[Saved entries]
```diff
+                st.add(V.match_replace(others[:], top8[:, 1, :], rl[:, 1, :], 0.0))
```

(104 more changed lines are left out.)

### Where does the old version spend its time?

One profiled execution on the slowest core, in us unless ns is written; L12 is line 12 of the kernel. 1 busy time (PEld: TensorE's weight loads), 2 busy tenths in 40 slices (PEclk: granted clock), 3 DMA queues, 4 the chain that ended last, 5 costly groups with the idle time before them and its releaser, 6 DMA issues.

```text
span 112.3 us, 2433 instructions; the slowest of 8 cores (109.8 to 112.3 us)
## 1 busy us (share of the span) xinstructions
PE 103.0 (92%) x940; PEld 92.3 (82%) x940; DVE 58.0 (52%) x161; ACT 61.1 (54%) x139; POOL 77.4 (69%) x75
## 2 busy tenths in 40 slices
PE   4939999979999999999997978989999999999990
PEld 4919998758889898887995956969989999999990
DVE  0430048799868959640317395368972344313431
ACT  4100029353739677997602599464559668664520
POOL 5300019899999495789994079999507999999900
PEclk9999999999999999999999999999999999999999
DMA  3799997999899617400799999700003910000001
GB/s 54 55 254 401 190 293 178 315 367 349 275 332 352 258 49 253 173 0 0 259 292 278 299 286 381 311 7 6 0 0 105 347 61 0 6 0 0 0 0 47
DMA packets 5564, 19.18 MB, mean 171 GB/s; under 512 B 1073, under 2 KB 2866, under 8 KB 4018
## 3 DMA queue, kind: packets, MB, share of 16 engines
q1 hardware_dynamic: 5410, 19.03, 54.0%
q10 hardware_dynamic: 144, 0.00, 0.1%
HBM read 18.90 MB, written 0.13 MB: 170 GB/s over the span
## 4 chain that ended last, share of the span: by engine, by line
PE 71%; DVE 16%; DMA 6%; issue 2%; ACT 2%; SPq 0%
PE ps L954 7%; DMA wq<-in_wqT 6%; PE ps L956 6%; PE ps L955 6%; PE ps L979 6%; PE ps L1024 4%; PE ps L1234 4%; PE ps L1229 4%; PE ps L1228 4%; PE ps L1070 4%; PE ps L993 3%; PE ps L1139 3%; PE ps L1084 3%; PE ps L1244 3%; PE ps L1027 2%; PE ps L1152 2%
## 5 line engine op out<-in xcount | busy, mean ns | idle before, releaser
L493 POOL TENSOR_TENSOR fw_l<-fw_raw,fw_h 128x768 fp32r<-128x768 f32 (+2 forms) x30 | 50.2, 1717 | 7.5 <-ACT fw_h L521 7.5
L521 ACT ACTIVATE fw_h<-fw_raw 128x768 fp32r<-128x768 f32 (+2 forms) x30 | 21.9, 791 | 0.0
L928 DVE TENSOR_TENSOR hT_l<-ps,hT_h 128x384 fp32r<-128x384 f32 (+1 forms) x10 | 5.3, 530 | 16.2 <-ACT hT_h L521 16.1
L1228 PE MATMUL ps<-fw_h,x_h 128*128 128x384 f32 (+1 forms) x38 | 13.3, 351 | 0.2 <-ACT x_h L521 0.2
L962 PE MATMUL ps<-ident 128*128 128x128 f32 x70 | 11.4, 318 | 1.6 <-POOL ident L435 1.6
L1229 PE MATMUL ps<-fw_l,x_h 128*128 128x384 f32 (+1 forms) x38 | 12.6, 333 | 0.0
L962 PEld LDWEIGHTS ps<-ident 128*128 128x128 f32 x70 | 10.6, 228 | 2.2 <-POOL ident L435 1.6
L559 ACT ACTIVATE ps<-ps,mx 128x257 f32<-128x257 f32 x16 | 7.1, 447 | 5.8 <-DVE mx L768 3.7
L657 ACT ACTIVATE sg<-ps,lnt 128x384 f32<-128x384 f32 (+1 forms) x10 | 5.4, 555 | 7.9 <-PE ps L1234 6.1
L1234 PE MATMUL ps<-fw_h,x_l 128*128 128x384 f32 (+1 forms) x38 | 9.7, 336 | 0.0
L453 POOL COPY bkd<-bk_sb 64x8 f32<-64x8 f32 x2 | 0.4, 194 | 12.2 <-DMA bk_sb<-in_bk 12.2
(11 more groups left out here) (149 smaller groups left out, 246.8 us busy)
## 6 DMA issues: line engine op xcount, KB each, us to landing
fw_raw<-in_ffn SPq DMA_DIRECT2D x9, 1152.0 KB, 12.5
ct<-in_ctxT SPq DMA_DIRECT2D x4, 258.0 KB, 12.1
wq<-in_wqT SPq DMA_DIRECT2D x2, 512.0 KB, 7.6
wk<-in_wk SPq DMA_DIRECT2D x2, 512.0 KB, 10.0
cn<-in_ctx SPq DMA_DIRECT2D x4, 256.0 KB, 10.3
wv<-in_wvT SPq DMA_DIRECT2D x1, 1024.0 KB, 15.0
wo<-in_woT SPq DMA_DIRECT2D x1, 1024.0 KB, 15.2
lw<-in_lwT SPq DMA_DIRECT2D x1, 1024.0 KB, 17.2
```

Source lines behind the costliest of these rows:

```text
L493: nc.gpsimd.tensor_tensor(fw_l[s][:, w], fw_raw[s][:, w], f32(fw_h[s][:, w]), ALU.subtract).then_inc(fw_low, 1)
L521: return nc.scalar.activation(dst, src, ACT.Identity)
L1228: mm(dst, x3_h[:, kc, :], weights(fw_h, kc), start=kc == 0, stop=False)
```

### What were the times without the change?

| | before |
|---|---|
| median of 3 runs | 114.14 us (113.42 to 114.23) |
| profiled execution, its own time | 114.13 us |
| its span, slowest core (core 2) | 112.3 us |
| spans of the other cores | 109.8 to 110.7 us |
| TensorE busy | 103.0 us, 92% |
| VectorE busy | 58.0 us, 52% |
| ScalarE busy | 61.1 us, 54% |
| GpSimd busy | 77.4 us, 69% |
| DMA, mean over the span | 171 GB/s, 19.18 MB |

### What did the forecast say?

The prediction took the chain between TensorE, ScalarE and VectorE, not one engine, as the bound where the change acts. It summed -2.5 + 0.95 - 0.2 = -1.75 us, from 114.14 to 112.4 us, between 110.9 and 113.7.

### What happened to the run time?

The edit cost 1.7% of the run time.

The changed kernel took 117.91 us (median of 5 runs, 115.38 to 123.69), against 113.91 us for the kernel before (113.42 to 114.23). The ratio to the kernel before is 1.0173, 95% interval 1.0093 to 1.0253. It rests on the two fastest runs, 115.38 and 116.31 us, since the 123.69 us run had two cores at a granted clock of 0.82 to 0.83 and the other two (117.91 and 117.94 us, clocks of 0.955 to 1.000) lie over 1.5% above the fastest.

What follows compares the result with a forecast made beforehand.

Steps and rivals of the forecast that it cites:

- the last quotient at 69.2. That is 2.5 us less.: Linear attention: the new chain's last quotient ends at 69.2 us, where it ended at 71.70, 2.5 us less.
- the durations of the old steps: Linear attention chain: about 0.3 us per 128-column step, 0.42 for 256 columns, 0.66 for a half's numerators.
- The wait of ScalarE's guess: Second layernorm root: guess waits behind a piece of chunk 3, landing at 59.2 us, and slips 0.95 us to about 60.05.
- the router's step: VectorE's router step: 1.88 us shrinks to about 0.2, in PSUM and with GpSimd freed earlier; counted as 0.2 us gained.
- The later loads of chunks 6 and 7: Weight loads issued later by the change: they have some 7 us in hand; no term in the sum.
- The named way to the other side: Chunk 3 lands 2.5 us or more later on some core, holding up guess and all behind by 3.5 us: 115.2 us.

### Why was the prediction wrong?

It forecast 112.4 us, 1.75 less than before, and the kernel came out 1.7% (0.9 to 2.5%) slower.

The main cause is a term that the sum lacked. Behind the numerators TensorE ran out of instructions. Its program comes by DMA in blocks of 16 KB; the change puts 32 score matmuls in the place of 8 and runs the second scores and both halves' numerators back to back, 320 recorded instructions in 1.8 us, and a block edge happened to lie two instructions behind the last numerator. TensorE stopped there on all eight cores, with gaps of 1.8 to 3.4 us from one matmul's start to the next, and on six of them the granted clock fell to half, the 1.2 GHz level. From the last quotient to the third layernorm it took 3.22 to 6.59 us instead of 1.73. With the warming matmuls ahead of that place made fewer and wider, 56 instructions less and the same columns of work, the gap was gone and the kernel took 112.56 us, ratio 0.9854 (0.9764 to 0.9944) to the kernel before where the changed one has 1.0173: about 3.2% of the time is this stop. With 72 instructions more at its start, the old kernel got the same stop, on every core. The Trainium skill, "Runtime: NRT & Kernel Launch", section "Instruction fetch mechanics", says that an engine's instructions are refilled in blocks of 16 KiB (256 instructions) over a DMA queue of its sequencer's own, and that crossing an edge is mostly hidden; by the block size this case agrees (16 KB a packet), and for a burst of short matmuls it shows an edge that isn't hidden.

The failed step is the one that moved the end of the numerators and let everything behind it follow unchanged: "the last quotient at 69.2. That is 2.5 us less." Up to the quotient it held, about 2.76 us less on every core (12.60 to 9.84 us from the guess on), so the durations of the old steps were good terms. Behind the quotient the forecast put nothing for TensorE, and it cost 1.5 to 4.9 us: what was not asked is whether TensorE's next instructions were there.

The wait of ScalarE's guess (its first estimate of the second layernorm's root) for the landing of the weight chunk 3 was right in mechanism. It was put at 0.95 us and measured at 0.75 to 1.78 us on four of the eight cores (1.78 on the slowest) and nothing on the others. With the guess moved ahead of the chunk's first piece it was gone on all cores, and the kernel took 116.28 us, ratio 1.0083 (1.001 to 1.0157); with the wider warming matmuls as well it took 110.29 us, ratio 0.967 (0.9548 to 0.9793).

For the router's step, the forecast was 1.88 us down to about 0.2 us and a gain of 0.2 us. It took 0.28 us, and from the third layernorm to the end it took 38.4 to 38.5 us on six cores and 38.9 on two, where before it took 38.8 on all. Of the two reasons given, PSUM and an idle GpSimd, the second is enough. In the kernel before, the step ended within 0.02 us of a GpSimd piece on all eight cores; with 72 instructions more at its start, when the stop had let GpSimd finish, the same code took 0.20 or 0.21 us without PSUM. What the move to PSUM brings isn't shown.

[GOAL OF THE EXERCISE] Some of the data mentions "share". Copy every line where it does.

[OUTPUT OF THE TASK]
## 1 busy us (share of the span) xinstructions
## 3 DMA queue, kind: packets, MB, share of 16 engines
## 4 chain that ended last, share of the span: by engine, by line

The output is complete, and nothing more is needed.